Abstract: Self-binding in Bose-Bose mixtures has received lots of theoretical [1] and experimental [2] attention in the recent years, and a few studies also discussed Bose-Fermi droplets [3]. Fermi-Fermi mixtures with zero-range interspecies attraction, however, are not expected to display self-bound states, since the fermions of one species should overcome a strong Pauli pressure to bind the fermions of the other. This repulsion is, in fact, the fundamental mechanism that provides stability of Fermi mixtures along the BCS-BEC crossover, in which the dimers repel and do not form larger clusters [4]. In our work [5], we find that a 1D Fermi-Fermi mixture with sufficiently large mass imbalance can form a self-bound state in the thermodynamic limit. This result elaborates our previous few-body analyses [6], and is based on a mean-field theory in which the heavy fermions are described within the Thomas-Fermi approximation, which is exact in the limit of large mass ratios. We are also extending our theory towards the 2D case, which is complicated by the same scaling with length of the kinetic energy and of the interaction energy of the system [7]. Our work sets the basis for understanding liquid-like states in fermionic gases.
References
[1] D. S. Petrov, Quantum Mechanical Stabilization of a Collapsing Bose-Bose Mixture, Phys. Rev. Lett. 115, 155302 (2015).

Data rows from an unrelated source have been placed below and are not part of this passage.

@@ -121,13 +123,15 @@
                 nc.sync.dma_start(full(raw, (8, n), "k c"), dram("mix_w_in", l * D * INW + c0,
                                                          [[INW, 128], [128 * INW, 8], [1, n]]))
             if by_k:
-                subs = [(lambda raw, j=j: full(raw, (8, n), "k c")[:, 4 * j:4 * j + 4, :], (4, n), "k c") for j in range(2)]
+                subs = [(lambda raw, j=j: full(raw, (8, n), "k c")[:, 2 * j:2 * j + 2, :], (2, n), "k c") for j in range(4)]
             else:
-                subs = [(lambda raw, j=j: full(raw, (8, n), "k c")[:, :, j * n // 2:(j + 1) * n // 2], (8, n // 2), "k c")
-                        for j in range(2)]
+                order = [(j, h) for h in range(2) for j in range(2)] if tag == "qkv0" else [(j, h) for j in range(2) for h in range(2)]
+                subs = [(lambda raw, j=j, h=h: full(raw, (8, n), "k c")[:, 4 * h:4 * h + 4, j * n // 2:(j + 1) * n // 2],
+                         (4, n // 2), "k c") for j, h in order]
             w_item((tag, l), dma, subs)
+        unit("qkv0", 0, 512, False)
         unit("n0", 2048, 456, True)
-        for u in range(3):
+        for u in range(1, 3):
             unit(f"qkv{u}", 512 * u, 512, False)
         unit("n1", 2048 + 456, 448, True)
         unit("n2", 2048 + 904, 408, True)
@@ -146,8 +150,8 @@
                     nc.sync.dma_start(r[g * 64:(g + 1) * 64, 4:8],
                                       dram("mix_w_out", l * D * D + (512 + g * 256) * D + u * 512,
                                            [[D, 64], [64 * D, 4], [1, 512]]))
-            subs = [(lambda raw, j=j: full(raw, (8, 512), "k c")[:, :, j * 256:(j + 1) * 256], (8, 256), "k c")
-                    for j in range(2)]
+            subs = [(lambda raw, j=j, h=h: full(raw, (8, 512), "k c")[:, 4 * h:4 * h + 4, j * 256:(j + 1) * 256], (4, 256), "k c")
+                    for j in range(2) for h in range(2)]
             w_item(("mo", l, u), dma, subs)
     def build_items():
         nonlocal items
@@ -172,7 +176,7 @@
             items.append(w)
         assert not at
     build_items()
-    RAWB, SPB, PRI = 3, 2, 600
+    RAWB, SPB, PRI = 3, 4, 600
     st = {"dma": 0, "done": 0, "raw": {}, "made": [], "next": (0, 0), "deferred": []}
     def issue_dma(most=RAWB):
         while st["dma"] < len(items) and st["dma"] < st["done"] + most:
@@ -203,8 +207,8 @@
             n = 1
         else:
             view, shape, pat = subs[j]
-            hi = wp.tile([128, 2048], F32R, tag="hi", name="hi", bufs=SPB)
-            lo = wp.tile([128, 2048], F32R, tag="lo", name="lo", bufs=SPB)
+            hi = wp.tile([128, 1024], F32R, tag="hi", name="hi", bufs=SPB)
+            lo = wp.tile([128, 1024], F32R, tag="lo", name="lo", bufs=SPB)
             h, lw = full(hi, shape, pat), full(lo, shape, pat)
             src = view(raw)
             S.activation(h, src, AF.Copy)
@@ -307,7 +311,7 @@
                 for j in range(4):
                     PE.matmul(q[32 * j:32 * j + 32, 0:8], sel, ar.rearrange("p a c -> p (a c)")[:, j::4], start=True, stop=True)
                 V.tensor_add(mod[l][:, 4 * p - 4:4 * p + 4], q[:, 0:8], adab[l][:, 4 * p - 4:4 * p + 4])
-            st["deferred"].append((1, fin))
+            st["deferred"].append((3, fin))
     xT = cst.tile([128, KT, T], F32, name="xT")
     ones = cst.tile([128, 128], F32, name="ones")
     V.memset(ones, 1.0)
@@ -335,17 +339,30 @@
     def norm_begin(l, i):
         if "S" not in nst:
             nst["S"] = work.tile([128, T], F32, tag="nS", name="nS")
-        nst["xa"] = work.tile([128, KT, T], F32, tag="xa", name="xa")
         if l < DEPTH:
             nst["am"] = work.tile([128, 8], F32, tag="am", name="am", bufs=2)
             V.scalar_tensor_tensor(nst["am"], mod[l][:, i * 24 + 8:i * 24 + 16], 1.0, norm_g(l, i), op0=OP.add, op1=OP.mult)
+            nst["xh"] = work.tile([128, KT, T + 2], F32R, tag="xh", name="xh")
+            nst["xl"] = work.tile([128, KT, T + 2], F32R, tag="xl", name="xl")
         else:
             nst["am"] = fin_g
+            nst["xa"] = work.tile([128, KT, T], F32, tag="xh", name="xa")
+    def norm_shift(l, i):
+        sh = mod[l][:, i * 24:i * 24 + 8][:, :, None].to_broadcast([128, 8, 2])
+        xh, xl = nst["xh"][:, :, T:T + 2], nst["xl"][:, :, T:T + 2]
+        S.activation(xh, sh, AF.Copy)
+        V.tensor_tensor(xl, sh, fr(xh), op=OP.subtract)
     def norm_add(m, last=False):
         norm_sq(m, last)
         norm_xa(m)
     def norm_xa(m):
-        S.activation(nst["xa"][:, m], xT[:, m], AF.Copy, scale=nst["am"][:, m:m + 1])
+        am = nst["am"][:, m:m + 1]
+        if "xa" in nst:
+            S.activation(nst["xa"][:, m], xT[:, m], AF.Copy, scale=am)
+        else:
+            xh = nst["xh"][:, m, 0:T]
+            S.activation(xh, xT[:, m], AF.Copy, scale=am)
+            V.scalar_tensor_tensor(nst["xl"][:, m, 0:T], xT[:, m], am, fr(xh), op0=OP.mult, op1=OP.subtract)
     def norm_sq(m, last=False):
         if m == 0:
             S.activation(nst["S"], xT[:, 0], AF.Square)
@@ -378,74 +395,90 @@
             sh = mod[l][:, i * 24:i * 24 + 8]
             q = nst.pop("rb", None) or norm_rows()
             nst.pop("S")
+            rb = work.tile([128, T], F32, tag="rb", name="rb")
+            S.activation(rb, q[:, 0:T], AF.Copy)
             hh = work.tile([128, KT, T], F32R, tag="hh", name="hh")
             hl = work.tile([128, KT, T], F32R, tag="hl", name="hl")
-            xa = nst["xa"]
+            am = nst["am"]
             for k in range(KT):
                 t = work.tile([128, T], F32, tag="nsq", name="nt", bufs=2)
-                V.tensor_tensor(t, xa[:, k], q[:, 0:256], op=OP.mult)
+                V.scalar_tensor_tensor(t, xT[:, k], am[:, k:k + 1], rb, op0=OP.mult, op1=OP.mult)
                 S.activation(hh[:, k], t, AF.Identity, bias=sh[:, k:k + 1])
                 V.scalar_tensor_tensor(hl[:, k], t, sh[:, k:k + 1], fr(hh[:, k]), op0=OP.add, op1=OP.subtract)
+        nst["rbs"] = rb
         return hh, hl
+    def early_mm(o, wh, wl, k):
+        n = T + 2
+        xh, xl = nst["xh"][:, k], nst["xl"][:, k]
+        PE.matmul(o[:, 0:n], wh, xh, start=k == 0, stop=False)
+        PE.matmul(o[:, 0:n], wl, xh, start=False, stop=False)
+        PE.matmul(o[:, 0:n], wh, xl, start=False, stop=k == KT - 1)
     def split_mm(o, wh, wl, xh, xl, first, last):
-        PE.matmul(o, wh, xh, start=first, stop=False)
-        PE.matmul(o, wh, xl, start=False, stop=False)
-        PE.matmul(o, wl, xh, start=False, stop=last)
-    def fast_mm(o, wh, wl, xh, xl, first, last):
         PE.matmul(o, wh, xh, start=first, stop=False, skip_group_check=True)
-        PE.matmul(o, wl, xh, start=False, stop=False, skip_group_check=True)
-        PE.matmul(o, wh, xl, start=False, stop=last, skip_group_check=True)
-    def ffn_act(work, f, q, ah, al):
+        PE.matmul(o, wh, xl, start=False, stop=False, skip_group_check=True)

[2] C. R. Cabrera, et al., Quantum liquid droplets in a mixture of Bose-Einstein condensates, Science 359, 301 (2018).
[3] D. Rakshit, et al., Self-bound Bose–Fermi liquids in lower dimensions, New J. Phys. 21, 073027 (2019); T. Karpiuk, et al., Bistability of Bose–Fermi mixtures, New J. Phys. 22, 103025 (2020).
[4] D. S. Petrov, C. Salomon, and G. V. Shlyapnikov, Weakly bound dimers of fermionic atoms, Phys. Rev. Lett. 93, 090404 (2004).
[5] J. Givois, A. Tononi, and D. S. Petrov, Self-binding of one-dimensional fermionic mixtures with zero-range interspecies attraction, arXiv:2207.04742 , accepted for publication on SciPost Physics.
[6] A. Tononi, J. Givois, and D. S. Petrov, Binding of heavy fermions by a single light atom in one dimension, Phys. Rev. A 106, L011302 (2022).
[7] J. Givois, A. Tononi and D. S. Petrov, in preparation (2023).